EasiBridge Published in ICE Journal: Dr. Bright Makes the Case for Portable Bridging in Civil Contingency and Disaster Response

September 17, 2025

In a landmark moment for British engineering innovation, Dr. Stephen Bright PhD BEng CEng MICE FInstRE — the inventor of EasiBridge® and Technical Director at BANAIR — submitted a formal briefing paper to the Institution of Civil Engineers (ICE) Journal, one of the most prestigious civil engineering publications in the world. Titled “Portable Bridging for Civil Contingency and Disaster Response: EasiBridge® — The Future of Lightweight Bridging,” the paper represents the first peer-reviewed academic treatment of EasiBridge® and makes the formal engineering case for its adoption across humanitarian, emergency services, and civil defence applications.

The paper opens with a challenge that defines the modern emergency response environment: “The destruction of infrastructure in disaster zones — whether from natural hazards or armed conflict — presents significant barriers to timely response and recovery.” Conventional bridging solutions, Dr. Bright argues, are too resource-intensive, too logistics-heavy, and too slow to deploy in the critical first hours of any emergency. EasiBridge® was designed specifically to fill that gap.

The Engineering Case

The paper sets out the structural foundations of EasiBridge® with academic rigour — the patented EasiLock® jointing system that ensures no loss of strength or stiffness at multiple section joints; the rope-tensioning system for spans over 6m; the cantilever inversion deployment technique that allows a single operative to install and cross a complete 15m span in under 20 seconds. It confirms that over 600 units have been supplied to Ukrainian defence forces since 2023 — the first published confirmation of this figure in a peer-reviewed context.

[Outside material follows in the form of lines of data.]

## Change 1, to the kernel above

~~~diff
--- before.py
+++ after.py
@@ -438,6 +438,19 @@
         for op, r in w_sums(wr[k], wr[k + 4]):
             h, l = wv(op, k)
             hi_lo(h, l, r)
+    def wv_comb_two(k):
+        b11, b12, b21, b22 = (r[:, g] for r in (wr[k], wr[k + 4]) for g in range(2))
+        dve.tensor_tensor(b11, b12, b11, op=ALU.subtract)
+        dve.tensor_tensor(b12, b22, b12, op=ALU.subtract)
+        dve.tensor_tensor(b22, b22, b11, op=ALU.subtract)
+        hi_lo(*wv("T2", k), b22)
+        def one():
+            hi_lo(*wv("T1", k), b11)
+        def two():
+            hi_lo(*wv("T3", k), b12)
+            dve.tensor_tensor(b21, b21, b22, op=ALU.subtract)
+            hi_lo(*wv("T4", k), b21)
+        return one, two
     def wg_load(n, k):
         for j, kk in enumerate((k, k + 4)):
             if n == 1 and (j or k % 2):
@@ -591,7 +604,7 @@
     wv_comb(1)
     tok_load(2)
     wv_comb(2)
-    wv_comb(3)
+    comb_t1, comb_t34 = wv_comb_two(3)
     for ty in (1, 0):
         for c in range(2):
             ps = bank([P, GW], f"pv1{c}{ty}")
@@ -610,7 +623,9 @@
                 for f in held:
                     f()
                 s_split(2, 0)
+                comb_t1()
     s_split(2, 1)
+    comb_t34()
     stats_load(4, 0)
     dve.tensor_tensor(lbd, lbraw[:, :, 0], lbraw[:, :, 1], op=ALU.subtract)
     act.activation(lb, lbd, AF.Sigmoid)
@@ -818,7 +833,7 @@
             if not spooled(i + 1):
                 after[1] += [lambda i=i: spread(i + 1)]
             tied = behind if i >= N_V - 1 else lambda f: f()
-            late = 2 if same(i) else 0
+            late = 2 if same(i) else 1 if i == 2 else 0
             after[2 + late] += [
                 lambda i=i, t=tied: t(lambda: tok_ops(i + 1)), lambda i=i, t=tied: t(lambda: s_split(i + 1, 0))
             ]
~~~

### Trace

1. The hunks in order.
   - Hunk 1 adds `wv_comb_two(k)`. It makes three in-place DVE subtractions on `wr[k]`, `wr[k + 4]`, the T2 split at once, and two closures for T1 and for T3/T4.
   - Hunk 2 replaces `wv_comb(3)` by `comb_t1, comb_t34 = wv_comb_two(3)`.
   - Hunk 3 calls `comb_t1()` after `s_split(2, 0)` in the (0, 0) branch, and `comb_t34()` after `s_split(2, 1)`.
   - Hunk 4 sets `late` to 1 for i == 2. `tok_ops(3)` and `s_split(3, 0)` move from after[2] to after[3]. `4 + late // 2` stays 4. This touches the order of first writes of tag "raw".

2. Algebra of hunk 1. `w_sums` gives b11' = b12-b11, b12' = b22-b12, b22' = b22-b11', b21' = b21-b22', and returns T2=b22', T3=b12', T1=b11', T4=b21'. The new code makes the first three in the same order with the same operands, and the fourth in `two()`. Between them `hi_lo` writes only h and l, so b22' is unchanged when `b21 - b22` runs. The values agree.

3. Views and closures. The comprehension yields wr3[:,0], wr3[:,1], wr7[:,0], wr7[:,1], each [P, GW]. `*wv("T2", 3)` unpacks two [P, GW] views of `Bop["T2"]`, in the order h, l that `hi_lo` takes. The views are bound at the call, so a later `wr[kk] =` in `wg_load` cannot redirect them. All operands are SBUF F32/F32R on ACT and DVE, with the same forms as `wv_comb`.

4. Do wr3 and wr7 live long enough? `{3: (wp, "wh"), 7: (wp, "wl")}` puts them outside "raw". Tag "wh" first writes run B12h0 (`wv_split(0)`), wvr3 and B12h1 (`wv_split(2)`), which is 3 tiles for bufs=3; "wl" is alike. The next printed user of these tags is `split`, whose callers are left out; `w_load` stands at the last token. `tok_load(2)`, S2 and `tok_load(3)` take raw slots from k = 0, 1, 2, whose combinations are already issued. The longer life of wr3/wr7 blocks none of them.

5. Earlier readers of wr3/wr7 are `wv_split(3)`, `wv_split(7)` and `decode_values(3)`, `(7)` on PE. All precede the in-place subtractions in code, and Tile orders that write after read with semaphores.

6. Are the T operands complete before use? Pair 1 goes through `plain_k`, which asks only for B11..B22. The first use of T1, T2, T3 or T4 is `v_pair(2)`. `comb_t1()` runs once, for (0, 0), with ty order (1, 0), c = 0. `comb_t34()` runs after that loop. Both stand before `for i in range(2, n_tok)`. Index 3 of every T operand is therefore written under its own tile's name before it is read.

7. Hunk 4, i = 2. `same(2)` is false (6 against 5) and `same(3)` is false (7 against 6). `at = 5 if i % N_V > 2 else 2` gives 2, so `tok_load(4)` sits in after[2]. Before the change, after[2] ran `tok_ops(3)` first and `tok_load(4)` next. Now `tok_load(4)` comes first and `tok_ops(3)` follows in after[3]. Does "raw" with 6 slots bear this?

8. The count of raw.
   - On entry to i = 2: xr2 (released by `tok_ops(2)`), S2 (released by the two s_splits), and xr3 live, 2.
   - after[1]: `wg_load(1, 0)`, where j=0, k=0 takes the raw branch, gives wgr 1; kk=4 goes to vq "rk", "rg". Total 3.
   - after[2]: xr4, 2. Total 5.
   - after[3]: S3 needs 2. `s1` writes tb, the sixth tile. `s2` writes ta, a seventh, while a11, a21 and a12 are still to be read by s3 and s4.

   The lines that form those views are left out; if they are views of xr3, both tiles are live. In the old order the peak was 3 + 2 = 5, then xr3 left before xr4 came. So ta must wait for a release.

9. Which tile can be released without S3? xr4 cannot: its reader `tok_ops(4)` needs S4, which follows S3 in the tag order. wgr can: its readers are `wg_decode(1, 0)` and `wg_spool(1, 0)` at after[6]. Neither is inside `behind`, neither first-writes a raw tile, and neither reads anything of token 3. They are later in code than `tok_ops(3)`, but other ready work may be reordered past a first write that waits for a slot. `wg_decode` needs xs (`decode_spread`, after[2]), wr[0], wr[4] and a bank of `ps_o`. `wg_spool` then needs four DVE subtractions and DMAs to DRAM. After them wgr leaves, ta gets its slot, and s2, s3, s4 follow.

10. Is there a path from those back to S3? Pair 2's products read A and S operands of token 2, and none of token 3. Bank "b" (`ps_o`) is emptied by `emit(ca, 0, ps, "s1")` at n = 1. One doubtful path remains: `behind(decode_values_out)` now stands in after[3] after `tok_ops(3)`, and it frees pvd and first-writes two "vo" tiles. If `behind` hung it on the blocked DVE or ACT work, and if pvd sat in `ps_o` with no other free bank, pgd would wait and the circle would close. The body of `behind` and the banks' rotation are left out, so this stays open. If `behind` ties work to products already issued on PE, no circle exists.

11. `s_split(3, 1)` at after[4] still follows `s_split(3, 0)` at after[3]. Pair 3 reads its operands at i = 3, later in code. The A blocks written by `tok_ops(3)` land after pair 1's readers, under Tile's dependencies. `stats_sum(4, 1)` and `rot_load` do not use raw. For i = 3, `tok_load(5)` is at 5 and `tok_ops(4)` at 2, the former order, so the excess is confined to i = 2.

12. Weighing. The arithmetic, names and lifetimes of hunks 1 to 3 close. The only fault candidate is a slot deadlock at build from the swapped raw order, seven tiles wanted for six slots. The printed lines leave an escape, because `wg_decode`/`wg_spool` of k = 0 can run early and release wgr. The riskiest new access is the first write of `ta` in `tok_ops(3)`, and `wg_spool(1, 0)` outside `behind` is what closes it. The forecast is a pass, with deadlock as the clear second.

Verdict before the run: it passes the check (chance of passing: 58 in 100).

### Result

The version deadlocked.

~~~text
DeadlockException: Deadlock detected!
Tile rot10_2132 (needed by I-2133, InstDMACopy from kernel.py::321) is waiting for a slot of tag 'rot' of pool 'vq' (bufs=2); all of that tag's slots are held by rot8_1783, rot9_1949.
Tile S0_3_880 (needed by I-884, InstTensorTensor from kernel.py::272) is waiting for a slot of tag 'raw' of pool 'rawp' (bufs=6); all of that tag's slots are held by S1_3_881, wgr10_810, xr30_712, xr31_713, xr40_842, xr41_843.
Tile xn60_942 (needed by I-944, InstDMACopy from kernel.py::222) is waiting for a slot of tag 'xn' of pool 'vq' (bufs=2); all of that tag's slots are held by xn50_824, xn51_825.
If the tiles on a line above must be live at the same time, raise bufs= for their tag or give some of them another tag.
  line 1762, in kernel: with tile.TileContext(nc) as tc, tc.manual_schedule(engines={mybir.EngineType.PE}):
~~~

The Product Range — Full Specifications Published

The ICE paper contains the most comprehensive published specifications for the EasiBridge® civilian product range to date:

The LADX Urban range — Urban20 (0–6m, 35kg, 1–2 minutes, 100–350kg capacity) and Urban30 (0–9m, 50kg, 1–3 minutes, 130–500kg capacity) — are described as the world’s first “bridge-in-a-bag,” deployable by a single operative for urban search and rescue, post-earthquake access, and high-rise evacuation at a crossing rate of 7 persons per minute.

The Delta50 Footbridge — the first prototypes confirmed as supplied to the French Armée de Terre, with folding modular handrails added to 15m ladder decks and load capacities exceeding 750kg.

The Responder 30M first response bridge — 30m span, 3-person team, no tools or plant, all components under 5kg, fitting into five flat-pack trays that double as assembly aids. Setup time 10–15 minutes. Confirmed use cases: flood access, earthquake rescue, community evacuation.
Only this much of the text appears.